The recent SpaceX IPO on June 12, 2026, saw shares debut at $135, closing with a market capitalization exceeding many countries' stock markets combined. The hosts express significant skepticism about this valuation, particularly in light of SpaceX's prospectus claiming a Total Addressable Market (TAM) of $28.5 trillion, which they find heavily inflated. They believe a "very well-crafted narrative" is driving investor interest, but emphasize that in the long term, the market is a "weighing machine."
Elon Musk's influence is acknowledged as a major factor in SpaceX's popularity, with past successes like Tesla leading many to follow his ventures. The hosts, despite their analytical approach, admit to the "fascinating" nature of SpaceX's business, tapping into the "eight-year-old kid inside me who loved rockets." They also connect the current market euphoria to John Kenneth Galbraith's theories on speculative bubbles, noting the "specious association between money and intelligence" as wealthy investors participate.
SpaceX's business is divided into three segments:
1. **Space Segment:** Responsible for rocket development, launch services, and development contracts. SpaceX is praised for pioneering reusable rockets, drastically reducing costs (e.g., Falcon 9 at $74 million per launch vs. NASA's $2.5 billion average). They handle design, manufacturing, launch, and refurbishment, achieving a 99% success rate over 650 launches. Future rockets like Starship promise even greater cost reductions, aiming for $100 per kilogram to orbit, down from $2,000 for Falcon 9.

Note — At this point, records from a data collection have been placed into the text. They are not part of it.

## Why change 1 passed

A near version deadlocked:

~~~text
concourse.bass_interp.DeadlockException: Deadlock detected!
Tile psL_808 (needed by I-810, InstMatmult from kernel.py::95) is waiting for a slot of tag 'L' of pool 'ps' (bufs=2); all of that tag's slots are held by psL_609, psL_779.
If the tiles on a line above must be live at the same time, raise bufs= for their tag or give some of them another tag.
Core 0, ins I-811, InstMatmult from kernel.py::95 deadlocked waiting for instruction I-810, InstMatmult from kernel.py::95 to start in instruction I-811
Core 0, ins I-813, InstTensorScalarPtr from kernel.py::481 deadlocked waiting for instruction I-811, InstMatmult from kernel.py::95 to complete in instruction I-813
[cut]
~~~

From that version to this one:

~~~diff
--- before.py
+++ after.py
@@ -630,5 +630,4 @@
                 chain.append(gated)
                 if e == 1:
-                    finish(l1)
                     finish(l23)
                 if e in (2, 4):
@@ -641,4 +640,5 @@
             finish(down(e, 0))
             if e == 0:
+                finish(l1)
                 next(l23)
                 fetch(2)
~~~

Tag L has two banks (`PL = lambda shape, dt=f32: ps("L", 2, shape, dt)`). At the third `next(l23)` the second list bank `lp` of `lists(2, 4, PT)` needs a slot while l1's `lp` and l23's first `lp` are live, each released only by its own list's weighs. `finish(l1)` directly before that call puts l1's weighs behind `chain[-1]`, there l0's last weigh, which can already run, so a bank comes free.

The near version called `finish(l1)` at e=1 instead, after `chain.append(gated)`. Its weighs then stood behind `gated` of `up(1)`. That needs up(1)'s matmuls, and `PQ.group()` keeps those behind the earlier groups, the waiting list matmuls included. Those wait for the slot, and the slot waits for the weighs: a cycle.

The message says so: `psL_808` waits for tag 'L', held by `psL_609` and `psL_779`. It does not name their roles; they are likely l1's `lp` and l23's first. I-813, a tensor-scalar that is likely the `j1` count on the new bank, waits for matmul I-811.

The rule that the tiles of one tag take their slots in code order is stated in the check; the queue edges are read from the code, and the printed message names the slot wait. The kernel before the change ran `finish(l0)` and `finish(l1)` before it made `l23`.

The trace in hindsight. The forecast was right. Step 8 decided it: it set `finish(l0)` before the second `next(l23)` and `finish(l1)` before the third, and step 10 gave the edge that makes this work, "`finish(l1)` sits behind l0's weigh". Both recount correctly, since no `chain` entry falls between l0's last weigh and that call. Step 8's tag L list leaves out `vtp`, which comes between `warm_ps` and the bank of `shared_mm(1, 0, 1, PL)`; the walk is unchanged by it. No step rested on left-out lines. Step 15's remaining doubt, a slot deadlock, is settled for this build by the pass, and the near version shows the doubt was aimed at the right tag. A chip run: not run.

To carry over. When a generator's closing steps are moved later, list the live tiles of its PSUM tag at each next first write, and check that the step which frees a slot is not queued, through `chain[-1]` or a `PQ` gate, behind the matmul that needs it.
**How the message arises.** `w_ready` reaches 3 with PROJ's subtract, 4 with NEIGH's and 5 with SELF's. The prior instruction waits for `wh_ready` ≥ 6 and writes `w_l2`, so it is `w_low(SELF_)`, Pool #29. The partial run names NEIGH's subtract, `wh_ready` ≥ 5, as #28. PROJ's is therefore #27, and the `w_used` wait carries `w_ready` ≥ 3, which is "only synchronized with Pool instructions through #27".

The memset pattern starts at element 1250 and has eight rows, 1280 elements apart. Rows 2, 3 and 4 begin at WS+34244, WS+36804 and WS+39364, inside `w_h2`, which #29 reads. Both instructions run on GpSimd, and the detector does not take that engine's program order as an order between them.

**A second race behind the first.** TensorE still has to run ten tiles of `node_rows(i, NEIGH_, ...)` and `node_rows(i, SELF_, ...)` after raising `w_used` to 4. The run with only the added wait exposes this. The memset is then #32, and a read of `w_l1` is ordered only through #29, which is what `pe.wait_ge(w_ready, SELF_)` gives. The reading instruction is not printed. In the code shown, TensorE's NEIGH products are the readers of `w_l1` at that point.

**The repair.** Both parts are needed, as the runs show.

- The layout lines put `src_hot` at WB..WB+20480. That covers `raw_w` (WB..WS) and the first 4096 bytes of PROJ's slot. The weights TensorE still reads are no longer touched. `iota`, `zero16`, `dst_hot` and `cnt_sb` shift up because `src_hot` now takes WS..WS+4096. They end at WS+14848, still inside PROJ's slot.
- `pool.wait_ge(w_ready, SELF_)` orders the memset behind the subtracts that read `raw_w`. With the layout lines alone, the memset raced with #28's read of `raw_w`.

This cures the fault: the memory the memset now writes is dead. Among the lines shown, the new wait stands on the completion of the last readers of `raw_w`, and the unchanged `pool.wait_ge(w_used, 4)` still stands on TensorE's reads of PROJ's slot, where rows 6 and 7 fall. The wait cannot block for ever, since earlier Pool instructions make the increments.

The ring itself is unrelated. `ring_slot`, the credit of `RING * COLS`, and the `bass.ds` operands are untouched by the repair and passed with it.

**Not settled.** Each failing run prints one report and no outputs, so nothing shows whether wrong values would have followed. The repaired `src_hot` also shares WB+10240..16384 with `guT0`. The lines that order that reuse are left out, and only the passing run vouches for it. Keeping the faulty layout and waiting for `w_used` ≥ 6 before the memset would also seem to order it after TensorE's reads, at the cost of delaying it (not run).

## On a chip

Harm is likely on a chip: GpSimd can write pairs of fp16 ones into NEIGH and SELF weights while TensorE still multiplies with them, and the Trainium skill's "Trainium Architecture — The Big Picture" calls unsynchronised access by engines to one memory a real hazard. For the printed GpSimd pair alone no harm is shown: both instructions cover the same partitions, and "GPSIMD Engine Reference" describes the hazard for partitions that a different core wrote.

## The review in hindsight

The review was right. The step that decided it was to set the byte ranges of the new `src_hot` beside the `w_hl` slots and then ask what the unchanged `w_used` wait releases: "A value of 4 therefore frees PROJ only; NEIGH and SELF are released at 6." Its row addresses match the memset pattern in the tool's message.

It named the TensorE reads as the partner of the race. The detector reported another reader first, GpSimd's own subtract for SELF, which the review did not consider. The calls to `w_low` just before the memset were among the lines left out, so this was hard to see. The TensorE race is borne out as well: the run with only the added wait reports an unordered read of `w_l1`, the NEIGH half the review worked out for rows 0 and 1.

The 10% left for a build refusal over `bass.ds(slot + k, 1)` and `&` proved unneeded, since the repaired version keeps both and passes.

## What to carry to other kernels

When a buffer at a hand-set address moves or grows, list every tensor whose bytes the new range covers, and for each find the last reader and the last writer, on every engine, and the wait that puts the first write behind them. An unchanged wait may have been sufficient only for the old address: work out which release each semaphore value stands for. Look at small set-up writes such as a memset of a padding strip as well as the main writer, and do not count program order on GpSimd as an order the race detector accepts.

2. **AI Segment (XAI/X):** Formed from Elon Musk's acquisition of Twitter (rebranded X) and a later merger with XAI, featuring the Grok chatbot. The hosts are highly skeptical of this segment, deeming its moat "the weakest." They highlight XAI's massive losses ($6.3 billion operating loss on $3.2 billion revenue in 2025) and significant CapEx ($12.7 billion), questioning its competitive standing against rivals like OpenAI and Anthropic, and the long-term value of X (formerly Twitter).
3. **Connectivity Segment (Starlink):** Described as SpaceX's "crown jewel" due to its high operating margins (40%) and adjusted EBITDA margins (63%). Starlink operates 9,600 satellites, serving 10.3 million subscribers across 164 countries. It includes consumer broadband, enterprise solutions, government contracts (StarShield), and satellite-to-mobile services. While ARPU is declining (from $88 to $66), this is seen as a strategic move to gain market share, with future V3 satellites promising 20x the throughput capacity of V2, further improving efficiency.
The hosts argue that while the Space and Connectivity segments possess strong, widening moats (low-cost provider, vertical integration, first-mover advantage), the AI segment acts as a "capital incinerator," largely subsidized by the profitable connectivity business. They draw a parallel to Alibaba, where one strong segment carried others.
Financially, the IPO raised a record $85.7 billion, boosting SpaceX's cash reserves to over $101 billion and resulting in negative net debt. However, the company is in heavy reinvestment mode, with $19.7 billion in CapEx in 2025 and $8.6 billion in R&D, much of which is expensed. Executive compensation is unique: Elon Musk receives a token salary, but his long-term incentives are tied to both market capitalization milestones (up to $7.5 trillion) and the establishment of a "permanent human colony on Mars with a million inhabitants."
Key risks identified include the current "insanely forward-looking" valuation (110x revenue, 500x adjusted EBITDA), "key man risk" associated with Elon Musk, regulatory challenges (FAA, government contracts, AI), and the concept of "reflexivity" where Musk's narrative can influence stock price. The most significant point of contention is SpaceX's claimed $28.5 trillion TAM. The hosts' analysis drastically reduces this: $50-100 billion for Space (vs. $370 billion), $300 billion for Connectivity (vs. $1.6 trillion), and $200 billion for AI (vs. $26.5 trillion), leading to a more realistic ~$600 billion combined TAM.
Based on their valuation model, even with aggressive revenue growth assumptions (37% CAGR to 2031) and improved EBITDA margins (26%), the current stock price implies a downside of nearly 10% compounded annually. Applying a 40% margin of safety pushes the projected return to negative 18% annually. The hosts conclude that the stock is "too rich for our tastes" and that, despite Musk's undeniable achievements, SpaceX at its current valuation does not present an attractive investment opportunity.